* _DESCRIPTION OF THE TASK_
Search the entries below for "sequencer" and copy each matching line.
■ ■ ■ ■ ■
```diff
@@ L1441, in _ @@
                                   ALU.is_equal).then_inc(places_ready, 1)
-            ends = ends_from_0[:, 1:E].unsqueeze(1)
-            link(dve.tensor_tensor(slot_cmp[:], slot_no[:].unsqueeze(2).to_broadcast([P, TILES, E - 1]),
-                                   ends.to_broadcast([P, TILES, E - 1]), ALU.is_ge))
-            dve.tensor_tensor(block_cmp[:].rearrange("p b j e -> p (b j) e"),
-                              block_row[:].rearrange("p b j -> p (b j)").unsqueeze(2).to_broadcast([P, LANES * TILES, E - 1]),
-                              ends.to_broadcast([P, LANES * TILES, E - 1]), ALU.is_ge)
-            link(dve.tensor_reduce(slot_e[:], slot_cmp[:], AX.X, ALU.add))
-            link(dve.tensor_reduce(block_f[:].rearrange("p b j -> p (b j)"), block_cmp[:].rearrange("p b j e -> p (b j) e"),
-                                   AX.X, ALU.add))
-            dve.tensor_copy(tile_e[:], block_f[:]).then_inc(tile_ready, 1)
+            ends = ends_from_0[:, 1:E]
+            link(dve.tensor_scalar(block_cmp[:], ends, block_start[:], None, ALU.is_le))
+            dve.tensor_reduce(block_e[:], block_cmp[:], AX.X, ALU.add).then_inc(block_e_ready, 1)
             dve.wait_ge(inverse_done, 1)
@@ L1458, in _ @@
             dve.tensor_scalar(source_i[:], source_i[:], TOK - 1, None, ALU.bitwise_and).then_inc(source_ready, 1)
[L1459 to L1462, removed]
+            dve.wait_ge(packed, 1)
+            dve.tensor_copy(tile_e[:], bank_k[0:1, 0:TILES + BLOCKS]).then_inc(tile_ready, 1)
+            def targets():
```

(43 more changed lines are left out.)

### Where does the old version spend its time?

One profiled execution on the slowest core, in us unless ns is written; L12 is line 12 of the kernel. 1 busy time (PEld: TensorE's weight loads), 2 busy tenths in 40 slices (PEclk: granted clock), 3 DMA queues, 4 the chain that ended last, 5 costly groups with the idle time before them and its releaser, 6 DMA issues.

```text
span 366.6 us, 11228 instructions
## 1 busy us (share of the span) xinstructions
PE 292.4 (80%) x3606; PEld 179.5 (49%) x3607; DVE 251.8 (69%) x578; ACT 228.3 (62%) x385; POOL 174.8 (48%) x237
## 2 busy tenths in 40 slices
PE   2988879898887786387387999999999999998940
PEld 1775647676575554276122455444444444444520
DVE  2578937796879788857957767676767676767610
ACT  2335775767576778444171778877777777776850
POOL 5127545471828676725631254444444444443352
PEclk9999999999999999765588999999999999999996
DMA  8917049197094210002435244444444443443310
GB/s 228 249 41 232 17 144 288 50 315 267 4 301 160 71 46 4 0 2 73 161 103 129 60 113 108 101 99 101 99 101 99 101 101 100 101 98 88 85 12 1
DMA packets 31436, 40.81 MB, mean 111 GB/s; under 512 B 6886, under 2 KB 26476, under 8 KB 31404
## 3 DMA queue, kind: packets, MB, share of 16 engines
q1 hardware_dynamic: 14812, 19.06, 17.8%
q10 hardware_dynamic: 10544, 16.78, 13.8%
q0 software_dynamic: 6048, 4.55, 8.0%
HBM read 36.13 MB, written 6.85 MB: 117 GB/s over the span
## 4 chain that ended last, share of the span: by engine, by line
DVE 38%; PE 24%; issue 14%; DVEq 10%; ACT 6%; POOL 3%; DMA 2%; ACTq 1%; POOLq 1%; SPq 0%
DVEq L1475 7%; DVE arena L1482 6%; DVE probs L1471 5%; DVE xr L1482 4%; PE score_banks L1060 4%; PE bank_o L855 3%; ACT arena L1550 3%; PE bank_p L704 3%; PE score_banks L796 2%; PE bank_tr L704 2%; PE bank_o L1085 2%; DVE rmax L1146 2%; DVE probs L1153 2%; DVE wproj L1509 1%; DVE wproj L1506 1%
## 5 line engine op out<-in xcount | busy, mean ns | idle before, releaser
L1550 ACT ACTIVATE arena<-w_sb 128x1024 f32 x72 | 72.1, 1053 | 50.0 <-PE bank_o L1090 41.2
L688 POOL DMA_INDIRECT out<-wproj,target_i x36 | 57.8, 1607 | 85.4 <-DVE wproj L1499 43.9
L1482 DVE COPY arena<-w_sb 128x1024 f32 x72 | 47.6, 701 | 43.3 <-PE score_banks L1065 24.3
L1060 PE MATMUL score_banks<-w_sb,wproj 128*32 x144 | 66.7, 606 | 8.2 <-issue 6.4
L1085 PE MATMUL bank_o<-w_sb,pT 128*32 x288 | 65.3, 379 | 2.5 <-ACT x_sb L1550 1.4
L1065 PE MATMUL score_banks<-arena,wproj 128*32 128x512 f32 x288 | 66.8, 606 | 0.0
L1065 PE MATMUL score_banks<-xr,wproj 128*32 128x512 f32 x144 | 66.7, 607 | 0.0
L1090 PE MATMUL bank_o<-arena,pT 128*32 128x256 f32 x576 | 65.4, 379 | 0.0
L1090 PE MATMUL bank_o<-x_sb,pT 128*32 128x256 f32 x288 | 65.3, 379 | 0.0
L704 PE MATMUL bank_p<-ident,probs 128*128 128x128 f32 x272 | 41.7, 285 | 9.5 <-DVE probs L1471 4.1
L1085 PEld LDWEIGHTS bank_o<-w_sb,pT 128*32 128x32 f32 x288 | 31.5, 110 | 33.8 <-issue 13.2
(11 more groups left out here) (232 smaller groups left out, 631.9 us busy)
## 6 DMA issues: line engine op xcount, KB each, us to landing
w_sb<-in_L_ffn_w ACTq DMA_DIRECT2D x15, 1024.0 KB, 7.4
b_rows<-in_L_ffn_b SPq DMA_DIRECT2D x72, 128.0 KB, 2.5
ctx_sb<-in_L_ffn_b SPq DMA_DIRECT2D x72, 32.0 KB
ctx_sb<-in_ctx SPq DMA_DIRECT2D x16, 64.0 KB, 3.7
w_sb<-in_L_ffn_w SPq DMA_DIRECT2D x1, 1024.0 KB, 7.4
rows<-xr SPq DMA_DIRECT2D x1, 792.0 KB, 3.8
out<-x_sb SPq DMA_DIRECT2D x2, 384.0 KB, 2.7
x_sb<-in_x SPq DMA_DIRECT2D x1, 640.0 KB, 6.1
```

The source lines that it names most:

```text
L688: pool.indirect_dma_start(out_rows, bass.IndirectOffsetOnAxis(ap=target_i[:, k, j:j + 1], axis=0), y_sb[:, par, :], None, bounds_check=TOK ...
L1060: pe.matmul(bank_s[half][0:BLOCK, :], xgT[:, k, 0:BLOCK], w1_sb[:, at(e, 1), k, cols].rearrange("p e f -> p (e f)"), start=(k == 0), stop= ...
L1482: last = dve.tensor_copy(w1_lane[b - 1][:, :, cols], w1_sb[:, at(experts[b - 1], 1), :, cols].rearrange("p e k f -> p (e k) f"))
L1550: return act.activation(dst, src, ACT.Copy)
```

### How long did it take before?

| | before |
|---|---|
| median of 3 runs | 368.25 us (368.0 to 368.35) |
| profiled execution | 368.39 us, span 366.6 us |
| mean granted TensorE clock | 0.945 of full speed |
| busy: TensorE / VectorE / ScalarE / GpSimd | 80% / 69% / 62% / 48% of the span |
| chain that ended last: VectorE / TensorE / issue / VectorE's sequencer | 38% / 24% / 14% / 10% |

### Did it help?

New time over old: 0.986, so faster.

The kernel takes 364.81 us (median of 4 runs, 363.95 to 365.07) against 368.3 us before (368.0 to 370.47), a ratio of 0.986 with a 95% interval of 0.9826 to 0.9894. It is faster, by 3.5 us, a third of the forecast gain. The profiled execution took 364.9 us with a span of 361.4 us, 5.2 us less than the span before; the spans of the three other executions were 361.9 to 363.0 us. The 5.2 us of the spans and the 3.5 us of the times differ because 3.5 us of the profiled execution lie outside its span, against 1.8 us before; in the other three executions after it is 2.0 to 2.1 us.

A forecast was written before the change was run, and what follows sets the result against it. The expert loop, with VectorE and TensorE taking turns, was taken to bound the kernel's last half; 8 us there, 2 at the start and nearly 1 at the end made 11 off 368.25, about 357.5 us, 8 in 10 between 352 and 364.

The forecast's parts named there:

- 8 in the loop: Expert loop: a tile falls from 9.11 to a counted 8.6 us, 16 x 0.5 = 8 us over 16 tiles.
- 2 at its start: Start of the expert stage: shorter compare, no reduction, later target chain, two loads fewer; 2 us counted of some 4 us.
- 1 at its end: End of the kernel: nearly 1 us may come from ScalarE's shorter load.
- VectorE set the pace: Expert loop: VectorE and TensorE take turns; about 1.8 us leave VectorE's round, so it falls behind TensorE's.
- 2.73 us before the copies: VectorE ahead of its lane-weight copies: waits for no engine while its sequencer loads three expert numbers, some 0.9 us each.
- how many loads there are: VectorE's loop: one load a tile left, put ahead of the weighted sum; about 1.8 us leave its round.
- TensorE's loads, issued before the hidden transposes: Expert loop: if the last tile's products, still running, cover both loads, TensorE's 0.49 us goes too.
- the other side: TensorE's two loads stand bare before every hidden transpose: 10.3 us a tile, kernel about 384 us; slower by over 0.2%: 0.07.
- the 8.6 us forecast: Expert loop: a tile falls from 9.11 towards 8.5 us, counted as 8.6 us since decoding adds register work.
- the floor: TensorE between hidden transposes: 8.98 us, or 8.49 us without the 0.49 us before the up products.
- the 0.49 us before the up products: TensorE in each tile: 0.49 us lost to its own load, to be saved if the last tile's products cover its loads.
■ ■ ■ ■ ■
* _REPLY TO THE TASK_
| chain that ended last: VectorE / TensorE / issue / VectorE's sequencer | 38% / 24% / 14% / 10% |
- 2.73 us before the copies: VectorE ahead of its lane-weight copies: waits for no engine while its sequencer loads three expert numbers, some 0.9 us each.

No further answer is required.